For the seventh year now, Tech’s African American Student Union will host its Black Leadership Conference over the Feb. 19-21 weekend, focusing on their I-Change campaign: a call to individual change in and out of their normal communities.
“The Black Leadership Conference is a breeding ground for those who believe in leadership and diversity and those that are willing to grow in their leadership journey,” Jakeisha Smith, third-year IE and co-chair of this year’s Black Leadership Conference (BLC) committee, said, “This year in particular is ‘I-Change: filling the void between self and community.’”
The conference starts with the Partnership and Alumni Reception, co-hosted by the Black Alumni Organization, at 7 p.m. Friday, Feb. 19, at the Georgia Tech Alumni House. The first major events start the next day at 8 a.m. in the Management Building, featuring workshops and keynote speakers.
Saturday morning and early afternoon, business professionals from companies like Proctor and Gamble, Turner Studios and ADP will cover areas of community leadership, personal financial strategies and entrepreneurship.
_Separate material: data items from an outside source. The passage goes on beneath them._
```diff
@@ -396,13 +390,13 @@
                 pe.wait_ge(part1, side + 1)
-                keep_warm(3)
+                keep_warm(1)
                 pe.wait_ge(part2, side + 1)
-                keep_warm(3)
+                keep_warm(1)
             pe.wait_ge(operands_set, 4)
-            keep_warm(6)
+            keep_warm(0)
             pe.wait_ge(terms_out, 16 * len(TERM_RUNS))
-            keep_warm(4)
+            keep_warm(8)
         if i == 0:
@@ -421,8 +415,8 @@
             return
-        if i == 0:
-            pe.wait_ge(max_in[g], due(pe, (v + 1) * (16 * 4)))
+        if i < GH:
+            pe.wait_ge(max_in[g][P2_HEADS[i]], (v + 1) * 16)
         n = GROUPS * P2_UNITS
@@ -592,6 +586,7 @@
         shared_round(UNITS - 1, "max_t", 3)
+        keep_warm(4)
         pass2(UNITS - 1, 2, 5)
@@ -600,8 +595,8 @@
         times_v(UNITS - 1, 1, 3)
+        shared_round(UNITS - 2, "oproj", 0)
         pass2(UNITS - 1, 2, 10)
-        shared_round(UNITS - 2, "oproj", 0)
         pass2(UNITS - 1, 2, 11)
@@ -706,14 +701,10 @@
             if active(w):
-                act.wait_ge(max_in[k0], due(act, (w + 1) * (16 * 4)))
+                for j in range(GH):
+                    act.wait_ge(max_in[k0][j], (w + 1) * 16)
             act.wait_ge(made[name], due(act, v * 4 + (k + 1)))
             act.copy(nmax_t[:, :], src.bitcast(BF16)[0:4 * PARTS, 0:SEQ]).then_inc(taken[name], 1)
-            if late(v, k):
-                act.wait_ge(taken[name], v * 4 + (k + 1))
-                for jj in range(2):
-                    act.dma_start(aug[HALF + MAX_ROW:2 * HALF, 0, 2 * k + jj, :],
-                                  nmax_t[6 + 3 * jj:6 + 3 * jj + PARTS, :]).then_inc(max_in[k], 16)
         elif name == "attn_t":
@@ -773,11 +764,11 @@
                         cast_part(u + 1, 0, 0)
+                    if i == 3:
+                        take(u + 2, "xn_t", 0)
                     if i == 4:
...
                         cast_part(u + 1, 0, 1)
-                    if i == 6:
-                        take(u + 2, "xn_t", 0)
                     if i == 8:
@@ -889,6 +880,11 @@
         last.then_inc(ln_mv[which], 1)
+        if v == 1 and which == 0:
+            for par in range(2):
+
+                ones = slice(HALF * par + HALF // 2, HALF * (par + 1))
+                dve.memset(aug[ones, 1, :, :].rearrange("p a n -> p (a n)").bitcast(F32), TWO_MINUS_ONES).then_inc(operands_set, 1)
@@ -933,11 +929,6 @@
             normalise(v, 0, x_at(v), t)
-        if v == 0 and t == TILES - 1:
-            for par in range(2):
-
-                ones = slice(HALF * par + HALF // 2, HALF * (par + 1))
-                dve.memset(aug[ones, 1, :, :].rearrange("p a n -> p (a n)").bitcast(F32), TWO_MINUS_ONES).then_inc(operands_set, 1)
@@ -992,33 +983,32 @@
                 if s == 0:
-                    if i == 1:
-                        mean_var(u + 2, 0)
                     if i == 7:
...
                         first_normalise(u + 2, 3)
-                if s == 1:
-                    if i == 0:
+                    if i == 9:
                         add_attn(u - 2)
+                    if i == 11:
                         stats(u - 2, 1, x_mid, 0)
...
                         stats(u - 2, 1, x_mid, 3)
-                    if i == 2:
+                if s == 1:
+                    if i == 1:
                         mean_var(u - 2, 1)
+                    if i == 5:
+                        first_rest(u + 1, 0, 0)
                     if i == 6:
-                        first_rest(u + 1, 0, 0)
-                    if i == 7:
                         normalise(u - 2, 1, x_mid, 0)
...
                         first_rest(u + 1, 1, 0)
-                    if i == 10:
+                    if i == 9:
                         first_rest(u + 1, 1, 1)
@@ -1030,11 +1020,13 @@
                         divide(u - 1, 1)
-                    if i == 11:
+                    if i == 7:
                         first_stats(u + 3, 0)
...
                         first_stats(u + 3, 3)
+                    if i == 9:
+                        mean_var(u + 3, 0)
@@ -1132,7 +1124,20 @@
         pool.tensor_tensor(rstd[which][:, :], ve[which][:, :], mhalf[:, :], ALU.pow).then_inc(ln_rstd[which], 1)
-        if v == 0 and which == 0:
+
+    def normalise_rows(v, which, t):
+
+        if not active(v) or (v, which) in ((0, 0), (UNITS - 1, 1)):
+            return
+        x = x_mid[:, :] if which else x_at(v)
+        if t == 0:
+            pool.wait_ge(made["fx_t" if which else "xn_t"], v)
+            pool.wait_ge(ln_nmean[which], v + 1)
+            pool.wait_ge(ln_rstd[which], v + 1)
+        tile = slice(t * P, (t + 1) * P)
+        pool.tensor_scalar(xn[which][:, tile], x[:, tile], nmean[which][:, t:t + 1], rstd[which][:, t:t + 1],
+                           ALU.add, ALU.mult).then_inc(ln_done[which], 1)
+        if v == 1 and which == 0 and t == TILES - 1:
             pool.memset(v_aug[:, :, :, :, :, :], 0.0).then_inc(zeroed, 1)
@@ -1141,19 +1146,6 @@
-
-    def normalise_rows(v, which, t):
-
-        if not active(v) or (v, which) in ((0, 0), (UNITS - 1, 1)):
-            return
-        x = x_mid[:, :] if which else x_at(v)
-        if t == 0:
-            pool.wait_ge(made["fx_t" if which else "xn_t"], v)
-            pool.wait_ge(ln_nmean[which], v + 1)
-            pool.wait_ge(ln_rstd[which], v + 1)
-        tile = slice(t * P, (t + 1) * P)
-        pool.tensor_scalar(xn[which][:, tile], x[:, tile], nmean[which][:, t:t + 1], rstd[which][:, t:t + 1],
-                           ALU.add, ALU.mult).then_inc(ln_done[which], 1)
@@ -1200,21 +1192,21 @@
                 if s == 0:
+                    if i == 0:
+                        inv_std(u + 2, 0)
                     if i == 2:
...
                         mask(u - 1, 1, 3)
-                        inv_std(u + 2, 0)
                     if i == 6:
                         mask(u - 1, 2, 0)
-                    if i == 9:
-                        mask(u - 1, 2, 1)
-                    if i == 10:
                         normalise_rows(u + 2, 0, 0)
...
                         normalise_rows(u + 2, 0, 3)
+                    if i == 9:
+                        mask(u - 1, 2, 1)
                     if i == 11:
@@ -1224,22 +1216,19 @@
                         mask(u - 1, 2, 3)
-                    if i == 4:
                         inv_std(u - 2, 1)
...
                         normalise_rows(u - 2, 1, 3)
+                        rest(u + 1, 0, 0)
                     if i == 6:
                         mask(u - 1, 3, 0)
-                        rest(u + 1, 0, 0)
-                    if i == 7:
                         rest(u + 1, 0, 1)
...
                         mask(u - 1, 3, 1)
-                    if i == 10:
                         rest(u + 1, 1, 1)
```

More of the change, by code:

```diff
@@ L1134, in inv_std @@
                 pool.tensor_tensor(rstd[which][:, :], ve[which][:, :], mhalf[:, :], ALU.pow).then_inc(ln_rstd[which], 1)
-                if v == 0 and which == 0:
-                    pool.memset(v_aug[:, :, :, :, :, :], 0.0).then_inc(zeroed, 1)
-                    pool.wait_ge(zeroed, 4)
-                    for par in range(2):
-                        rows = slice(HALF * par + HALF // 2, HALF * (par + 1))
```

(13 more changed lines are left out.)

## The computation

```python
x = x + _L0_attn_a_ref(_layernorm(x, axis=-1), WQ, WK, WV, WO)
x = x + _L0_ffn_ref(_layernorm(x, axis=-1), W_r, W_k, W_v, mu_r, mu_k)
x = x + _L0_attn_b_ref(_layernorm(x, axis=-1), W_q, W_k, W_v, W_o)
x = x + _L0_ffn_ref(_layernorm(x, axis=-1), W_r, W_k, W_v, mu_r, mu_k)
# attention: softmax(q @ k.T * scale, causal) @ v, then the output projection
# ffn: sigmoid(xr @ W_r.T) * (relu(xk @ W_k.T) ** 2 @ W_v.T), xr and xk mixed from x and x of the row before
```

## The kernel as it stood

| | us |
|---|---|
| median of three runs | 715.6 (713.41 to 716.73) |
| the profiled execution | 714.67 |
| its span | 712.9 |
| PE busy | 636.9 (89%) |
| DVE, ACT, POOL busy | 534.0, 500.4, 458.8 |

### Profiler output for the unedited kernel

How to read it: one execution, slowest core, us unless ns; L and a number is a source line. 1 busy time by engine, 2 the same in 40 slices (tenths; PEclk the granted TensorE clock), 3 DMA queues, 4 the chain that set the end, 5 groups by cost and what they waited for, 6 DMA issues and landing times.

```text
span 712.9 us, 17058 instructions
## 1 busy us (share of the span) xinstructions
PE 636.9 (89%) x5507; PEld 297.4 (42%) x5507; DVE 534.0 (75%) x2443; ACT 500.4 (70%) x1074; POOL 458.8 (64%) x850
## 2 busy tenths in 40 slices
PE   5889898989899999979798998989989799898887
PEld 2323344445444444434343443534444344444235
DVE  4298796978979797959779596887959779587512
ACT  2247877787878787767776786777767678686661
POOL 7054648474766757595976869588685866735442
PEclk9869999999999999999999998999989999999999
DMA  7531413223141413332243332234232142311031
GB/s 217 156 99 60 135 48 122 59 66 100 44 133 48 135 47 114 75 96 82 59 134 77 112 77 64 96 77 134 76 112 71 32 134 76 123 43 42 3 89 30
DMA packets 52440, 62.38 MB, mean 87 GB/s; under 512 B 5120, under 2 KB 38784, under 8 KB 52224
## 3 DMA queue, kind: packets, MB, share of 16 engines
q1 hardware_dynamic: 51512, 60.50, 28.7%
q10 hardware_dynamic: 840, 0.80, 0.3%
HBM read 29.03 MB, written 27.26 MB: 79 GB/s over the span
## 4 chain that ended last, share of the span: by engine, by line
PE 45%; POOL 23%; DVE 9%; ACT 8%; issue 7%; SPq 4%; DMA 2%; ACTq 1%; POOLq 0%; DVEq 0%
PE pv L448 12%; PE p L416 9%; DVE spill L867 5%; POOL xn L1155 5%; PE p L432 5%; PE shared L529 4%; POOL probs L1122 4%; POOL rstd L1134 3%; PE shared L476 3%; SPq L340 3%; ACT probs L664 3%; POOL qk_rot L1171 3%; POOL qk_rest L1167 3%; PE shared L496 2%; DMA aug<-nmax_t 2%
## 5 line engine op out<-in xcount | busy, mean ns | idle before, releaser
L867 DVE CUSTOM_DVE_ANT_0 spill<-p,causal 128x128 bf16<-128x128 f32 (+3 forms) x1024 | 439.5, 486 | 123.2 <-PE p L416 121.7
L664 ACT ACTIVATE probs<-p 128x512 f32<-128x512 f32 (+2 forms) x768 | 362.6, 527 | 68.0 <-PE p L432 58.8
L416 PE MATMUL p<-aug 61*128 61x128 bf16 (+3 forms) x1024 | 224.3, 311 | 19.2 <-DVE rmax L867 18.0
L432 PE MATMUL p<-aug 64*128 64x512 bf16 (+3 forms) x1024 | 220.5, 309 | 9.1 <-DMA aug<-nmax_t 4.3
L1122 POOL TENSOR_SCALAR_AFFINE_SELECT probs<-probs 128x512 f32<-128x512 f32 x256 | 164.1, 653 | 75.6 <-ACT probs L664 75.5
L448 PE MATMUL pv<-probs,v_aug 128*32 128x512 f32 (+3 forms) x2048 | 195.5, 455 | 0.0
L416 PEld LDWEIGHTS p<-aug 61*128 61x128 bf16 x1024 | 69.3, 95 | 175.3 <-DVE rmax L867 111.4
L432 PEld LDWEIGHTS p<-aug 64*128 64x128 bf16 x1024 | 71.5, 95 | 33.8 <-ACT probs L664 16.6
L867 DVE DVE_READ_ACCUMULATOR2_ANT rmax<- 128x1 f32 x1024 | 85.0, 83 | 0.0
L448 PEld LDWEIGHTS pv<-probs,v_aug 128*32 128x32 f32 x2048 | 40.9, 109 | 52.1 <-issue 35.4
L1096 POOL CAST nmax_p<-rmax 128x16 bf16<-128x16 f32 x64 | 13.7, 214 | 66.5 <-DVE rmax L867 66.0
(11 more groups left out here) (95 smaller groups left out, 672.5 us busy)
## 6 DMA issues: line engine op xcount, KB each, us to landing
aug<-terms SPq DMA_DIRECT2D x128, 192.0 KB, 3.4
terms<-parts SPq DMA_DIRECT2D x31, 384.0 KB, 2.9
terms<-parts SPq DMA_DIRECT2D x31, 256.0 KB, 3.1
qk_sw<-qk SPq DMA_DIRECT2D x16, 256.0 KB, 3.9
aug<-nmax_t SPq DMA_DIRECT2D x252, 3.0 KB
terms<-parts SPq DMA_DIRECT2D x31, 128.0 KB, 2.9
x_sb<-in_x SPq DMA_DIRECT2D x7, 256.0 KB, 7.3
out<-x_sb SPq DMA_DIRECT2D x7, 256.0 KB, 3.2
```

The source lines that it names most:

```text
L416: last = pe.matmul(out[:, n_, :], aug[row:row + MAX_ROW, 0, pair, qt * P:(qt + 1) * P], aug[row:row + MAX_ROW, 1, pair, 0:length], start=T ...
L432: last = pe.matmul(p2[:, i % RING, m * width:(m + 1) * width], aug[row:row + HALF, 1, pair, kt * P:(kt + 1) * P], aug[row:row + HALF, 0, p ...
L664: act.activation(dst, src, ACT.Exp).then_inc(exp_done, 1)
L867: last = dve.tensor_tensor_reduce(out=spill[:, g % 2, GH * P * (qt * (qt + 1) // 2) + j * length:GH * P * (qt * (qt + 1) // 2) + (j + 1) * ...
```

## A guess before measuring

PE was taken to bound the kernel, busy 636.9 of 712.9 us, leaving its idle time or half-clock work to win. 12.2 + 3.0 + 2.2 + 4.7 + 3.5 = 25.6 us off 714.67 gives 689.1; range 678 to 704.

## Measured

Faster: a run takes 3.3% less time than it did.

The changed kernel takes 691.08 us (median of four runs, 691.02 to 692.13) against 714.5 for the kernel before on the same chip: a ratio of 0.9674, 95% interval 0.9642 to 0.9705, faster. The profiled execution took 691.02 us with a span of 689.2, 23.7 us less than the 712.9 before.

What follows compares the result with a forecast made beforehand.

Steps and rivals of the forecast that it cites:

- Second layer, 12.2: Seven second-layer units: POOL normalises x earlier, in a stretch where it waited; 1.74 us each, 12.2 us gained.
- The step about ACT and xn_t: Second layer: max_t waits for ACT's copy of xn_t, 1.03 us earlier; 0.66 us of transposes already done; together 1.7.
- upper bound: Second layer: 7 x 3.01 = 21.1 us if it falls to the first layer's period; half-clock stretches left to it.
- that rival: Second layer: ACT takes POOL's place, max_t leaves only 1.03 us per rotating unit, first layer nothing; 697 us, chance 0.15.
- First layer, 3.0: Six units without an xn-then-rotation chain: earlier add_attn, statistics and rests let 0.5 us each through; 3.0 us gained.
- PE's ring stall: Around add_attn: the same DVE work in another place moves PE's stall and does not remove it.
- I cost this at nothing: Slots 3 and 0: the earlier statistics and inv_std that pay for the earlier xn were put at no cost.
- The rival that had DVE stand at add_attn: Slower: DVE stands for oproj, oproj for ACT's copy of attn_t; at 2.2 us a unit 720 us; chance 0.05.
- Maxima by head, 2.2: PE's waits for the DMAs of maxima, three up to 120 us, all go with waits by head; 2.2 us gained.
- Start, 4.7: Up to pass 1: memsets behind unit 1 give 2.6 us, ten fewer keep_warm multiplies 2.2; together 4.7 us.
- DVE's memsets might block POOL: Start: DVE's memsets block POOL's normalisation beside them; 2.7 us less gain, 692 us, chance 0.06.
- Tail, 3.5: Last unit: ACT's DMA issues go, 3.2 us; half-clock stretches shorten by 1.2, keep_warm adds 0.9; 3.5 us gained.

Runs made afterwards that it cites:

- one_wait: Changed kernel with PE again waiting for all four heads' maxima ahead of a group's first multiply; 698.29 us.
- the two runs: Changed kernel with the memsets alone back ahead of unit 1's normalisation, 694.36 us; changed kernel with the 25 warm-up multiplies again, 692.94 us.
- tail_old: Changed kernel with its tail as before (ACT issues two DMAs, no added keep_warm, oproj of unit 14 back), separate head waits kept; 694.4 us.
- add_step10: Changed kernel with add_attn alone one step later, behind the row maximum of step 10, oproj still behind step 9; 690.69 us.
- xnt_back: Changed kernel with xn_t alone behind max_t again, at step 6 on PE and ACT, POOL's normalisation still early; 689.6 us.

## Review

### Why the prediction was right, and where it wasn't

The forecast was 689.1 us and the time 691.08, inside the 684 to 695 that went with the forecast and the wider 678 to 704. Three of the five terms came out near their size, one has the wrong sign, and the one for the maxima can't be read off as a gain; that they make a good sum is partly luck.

Scot Safon, a CNN Worldwide executive vice president responsible for marketing the CNN brand, will also deliver a keynote address on personal branding—a recent career management technique most pervasively used by Donald Trump, like “Trump Tower” and “Trump Steaks.”
To end the day, actor and youth leadership activist Luis Ramos will moderate a town hall panel discussing important diversity.
Sunday will start with a community service project in the morning and end with a keynote speech in the Ferst Center for the Arts, delivered by Dr. Mae Jemison—the first African American woman in space—and Chuck D—author and co-founder of Public Enemy. The speech is free to all Tech students, and Smith aims to completely pack the theater. Smith has gone as far as asking her past professors to offer extra credit to students who attend.
“We want participants to take this sort of accountability that I feel is necessary for us to progress as a people,” Smith said, “I want us to create community-minded people that are going to be willing to reach out to their neighbors and be a resource to others.”
The entire conference weekend costs $20 per Tech student. Advertised extensively at Tech and in the metro area, this year’s BLC will also include alumni and students from UGA, metro Atlanta high schools and even Kent State University in Ohio.
“We’re definitely expanding the program, and it should also be noted that it is one of the biggest student conferences in the Southeast,” Smith said, “If someone’s aware of the conference all the way in Ohio, then it just goes to show how we’ve expanded the program so far.”
Smith considers the conference the “big finale” of the African American Student Union’s (AASU) year-long I-Change campaign.
Members with the BLC committee have contributed 500 hours to community service in metro Atlanta since August, including starting an SAT-prep program and working with local volunteer organizations like Team Buzz and Hands On Atlanta.
“It’s about making the impact, because you can’t become a leader in two or three days that is the BLC. That’s why we started planning last year,” Smith said, “We also partnered with career services at one time to have pre-conference workshops so that students can have a transition process prior to the conference”
The Black Leadership Conference is the AASU’s signature event during Black History Month; however, the Black History Chair is responsible for Black History Month advocacy across campus, featuring several events to celebrate Black culture. Events include a jazz night, arts festival, trivia night at Junior’s Grill, a high school essay contest and the Onyx Ball.
“Our main focus right now is black history, and it’s more so based upon social action. We’ve always tried not being complacent, and we are always being vigilant about what’s going on around us,” Smith said, “We are addressing issues that we think are pertinent right now in the Black community. We want to create that family feeling amongst our community at Tech.”
The BLC committee coordinates the conference as well as the Leadership for Tomorrow program, a mentoring academy started last September for about 50 inner-city high school students.
The students involved will be presenting their information at a gala the Saturday of the BLC, where the students are divided into small groups to plan and execute community service projects.
Smith is a second-year mentor whose group last year had a bake sale and donated their contributions to Haiti police efforts. All projects are fully funded by campus sponsors like SGA, Career Services and the Institute of Leadership and Entrepreneurship, who first sponsored the BLC.
Another successful youth program is the high school SAT prep program. Students are all from local metro area Atlanta schools, like Maynard Jackson High School.
“Last semester we had about 75 [high school] students, but due to overwhelming responses we’re looking to expand it this semester to 200 students. We are reaching out to departments on campus to see if they could donate the SAT practice books to us,” Smith said.
Last semester AASU has other social events like movie nights, which are usually in the Instructional center; for this, they have partnered with some of the Pan Hellenic Council organizations in the past.
Also this year, sometime in April, they will start the Legends Ball program, highlighting dynamic people in the community in several categories. AASU is also seeking to expand membership; of their roughly 200 members, most of them are of African American race.
“I would love to get to a point where we have persons of all skin tones that are going to be; I want AASU to grow in such a way so that not just black people feel comfortable coming to our meetings or coming to our events,” Smith said, “Although we have participation from other races, I just want our numbers to increase so we can move forward with that.”